» To do: Which lines below include "stop"? Copy them all.

[Collected data]
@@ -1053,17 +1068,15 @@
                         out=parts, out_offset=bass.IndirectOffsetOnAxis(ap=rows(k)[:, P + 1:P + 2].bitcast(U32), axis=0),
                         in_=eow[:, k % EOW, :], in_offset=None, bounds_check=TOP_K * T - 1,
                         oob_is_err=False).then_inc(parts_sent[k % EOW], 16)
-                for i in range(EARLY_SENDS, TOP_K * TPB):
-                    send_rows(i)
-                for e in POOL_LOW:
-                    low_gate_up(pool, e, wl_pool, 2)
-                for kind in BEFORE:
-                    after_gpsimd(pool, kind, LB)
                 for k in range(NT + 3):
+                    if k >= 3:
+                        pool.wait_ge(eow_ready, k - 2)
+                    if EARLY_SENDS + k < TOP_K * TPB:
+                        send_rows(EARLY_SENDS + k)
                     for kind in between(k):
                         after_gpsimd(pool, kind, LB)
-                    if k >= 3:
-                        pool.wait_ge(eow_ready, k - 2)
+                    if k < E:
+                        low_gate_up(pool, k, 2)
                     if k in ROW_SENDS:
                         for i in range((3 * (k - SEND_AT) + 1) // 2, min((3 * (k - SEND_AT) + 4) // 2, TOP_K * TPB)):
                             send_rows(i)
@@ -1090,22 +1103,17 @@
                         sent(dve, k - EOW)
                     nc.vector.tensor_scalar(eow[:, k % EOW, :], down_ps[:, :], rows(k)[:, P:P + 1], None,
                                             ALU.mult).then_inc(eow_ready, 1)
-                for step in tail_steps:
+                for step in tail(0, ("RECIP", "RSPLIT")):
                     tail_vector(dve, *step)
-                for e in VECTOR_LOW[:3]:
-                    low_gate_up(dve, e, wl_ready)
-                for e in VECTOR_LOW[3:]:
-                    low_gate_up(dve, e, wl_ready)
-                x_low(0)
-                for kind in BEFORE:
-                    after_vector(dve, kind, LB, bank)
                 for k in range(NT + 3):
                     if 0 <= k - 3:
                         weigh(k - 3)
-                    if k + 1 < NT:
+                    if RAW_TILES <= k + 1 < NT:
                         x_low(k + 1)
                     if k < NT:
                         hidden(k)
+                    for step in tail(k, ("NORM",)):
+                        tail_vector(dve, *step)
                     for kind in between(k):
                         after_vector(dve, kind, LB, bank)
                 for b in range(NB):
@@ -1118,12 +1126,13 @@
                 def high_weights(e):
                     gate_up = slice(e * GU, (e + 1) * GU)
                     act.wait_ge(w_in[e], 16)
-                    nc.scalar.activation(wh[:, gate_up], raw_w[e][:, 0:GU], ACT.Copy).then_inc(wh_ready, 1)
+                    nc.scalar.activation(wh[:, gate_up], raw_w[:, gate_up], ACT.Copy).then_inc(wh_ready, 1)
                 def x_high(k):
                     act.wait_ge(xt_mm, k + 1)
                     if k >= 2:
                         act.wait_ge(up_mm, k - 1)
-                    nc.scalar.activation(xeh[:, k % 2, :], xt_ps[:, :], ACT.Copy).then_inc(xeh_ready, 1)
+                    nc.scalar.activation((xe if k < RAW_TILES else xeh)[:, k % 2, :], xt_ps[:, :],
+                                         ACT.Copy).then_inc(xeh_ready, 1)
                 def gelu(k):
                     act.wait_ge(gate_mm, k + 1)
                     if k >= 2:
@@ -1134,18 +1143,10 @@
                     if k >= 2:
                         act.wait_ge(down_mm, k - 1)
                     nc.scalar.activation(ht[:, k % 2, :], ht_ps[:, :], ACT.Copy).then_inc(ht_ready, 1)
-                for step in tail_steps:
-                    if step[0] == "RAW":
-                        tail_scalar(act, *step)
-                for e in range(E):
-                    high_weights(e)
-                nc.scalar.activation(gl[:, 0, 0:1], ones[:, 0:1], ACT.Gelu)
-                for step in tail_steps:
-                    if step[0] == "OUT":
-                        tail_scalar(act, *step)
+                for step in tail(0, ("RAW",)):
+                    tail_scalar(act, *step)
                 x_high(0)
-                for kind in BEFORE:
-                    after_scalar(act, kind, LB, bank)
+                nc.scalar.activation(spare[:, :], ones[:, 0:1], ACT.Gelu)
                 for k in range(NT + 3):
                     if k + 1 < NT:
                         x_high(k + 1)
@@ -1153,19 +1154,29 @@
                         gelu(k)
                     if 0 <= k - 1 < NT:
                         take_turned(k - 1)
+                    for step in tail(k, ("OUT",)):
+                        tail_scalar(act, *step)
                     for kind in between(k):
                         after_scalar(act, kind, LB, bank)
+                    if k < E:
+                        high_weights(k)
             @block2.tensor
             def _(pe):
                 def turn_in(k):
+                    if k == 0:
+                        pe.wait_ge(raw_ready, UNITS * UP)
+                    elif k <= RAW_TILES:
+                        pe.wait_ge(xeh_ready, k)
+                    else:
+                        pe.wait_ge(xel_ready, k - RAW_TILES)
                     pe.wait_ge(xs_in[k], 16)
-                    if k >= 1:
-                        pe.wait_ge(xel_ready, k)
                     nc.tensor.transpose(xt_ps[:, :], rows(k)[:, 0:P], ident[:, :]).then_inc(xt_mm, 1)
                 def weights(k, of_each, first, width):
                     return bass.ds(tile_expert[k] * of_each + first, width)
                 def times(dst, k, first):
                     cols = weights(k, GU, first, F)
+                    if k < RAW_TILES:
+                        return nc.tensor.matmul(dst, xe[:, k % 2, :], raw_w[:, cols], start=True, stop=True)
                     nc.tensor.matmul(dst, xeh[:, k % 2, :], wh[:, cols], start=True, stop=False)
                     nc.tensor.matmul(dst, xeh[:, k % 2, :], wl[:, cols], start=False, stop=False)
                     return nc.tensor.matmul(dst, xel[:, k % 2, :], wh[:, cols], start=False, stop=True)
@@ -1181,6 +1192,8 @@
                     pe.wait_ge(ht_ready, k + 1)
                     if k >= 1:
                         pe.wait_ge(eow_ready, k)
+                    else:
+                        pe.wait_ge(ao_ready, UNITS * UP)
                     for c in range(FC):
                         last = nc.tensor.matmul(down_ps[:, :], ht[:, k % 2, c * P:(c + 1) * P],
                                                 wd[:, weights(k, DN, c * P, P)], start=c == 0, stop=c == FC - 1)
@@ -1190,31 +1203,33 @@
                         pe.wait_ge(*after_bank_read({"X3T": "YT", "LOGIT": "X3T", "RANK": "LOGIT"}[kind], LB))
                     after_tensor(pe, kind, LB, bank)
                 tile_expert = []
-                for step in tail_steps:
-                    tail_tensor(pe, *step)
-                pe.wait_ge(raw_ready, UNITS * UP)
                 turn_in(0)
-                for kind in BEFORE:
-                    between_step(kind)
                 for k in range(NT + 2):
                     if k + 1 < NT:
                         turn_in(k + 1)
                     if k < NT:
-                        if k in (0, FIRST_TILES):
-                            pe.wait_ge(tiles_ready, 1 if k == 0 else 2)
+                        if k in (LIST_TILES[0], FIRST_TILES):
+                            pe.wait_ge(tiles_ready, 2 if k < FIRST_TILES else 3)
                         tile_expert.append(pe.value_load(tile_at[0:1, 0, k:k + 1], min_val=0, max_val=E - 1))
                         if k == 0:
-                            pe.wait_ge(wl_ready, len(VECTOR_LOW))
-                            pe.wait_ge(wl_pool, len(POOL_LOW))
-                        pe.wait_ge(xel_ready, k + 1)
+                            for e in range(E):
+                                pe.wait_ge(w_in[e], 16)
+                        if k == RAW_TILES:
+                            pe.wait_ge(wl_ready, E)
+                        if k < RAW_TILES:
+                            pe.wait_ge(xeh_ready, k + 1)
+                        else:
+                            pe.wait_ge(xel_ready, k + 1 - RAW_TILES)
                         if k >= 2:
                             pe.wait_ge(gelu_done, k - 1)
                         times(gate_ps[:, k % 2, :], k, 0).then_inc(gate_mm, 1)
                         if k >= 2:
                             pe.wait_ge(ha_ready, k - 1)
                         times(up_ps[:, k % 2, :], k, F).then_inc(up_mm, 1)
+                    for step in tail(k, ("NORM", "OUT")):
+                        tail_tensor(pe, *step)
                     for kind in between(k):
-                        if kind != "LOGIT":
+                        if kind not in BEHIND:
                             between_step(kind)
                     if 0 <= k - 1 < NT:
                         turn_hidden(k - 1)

» Finished exercise:
+                        return nc.tensor.matmul(dst, xe[:, k % 2, :], raw_w[:, cols], start=True, stop=True)
                     nc.tensor.matmul(dst, xeh[:, k % 2, :], wh[:, cols], start=True, stop=False)
                     nc.tensor.matmul(dst, xeh[:, k % 2, :], wl[:, cols], start=False, stop=False)
                     return nc.tensor.matmul(dst, xel[:, k % 2, :], wh[:, cols], start=False, stop=True)
                                                 wd[:, weights(k, DN, c * P, P)], start=c == 0, stop=c == FC - 1)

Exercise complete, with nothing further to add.